Writing your own Collection Finder

Since Saxon 9.7, the CollectionFinder interface replaces the CollectionURIResolver interface in previous releases. It has much more flexibility, in particular the ability to deliver non-XML resources. The old CollectionURIResolver interface has been dropped in Saxon 10.

Details of the interface can be found in the Javadoc. The basic steps are:

  1. Write a class that implements CollectionFinder. It takes a single method, which accepts an absolute collection URI, and returns an object that implements ResourceCollection. Register an instance of your CollectionFinder with the Saxon Configuration.

    For example, a CollectionFinder written to handle collection URIs using the scheme name "sql" might be supplied as:

    config.setCollectionFinder((context, uri) -> uri.startsWith('sql:') ? sqlCollection(uri) : config.getStandardCollectionFinder().findCollection(context, uri) )

    where sqlCollection(uri) returns some user-defined implementation of ResourceCollection, perhaps one that retrieves XML documents from a relational database.

  2. You can either reuse the existing implementations of ResourceCollection, namely CatalogCollection, DirectoryCollection, and JarCollection, or you can write your own.
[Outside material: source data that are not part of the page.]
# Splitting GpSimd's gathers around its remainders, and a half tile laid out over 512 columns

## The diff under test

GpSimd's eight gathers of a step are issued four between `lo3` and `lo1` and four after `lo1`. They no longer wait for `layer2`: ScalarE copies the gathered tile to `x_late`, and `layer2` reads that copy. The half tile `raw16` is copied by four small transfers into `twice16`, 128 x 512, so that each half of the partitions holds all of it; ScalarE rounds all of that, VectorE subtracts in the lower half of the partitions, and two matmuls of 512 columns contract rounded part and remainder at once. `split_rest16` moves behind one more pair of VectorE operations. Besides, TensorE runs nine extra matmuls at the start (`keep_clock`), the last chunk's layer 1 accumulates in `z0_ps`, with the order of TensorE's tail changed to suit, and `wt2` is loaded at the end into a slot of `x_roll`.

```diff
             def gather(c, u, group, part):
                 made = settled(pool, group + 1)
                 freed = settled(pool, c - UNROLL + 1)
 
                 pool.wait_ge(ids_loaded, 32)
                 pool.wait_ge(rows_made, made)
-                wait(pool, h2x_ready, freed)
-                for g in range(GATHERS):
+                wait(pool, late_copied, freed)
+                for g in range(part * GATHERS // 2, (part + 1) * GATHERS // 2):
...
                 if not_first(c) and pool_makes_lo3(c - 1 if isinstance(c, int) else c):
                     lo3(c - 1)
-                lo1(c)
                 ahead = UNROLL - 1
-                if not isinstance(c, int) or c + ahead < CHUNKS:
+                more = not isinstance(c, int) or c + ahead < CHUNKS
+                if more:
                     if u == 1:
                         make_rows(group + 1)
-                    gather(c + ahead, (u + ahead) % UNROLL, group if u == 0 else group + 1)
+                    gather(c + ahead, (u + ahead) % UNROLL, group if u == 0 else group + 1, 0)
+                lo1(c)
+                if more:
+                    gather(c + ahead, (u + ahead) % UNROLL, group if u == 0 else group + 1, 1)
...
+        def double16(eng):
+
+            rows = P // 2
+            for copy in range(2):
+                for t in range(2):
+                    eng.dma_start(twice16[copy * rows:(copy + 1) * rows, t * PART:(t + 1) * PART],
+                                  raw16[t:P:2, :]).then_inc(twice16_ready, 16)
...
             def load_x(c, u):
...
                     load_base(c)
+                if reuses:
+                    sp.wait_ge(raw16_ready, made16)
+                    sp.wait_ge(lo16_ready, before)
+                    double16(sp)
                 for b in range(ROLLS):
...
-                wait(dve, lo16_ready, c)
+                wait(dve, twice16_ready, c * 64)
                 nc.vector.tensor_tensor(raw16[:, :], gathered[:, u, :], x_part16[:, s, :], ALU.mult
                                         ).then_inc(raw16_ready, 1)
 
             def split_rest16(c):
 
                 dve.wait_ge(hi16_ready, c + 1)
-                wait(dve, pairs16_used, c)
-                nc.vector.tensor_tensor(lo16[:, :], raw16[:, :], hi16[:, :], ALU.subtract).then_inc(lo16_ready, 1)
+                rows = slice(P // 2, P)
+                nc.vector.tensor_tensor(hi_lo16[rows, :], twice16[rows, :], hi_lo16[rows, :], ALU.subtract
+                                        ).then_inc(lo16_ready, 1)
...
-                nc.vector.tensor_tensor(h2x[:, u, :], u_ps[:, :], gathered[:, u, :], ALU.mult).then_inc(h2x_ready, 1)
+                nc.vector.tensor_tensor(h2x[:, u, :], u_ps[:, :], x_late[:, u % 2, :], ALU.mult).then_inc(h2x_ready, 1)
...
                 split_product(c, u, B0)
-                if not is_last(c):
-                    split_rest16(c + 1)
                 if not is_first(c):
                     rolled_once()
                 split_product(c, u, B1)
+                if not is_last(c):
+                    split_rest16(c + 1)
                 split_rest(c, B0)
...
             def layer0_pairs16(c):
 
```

You can also of course subclass the existing collection classes. The ResourceCollection object provides two key methods that you need to implement: getResources(), which returns a sequence of Resource objects, and getResourceURIs(), which returns a sequence of URIs. These are invoked by the fn:collection() and fn:uri-collection() functions respectively.

  3. Again, you can either reuse existing implementations of Resource (such as XmlResource, JSONResource, UnparsedTextResource, BinaryResource, and MetadataResource), or you can create your own, perhaps by subclassing. The key method that the Resource object must provide is getItem() which returns the resource in the form of an XDM item. It is good practice to delay any extensive work such as parsing until the getItem() method is called: this reduces the memory footprint, and enables parallel evaluation of multiple threads (Saxon-EE only).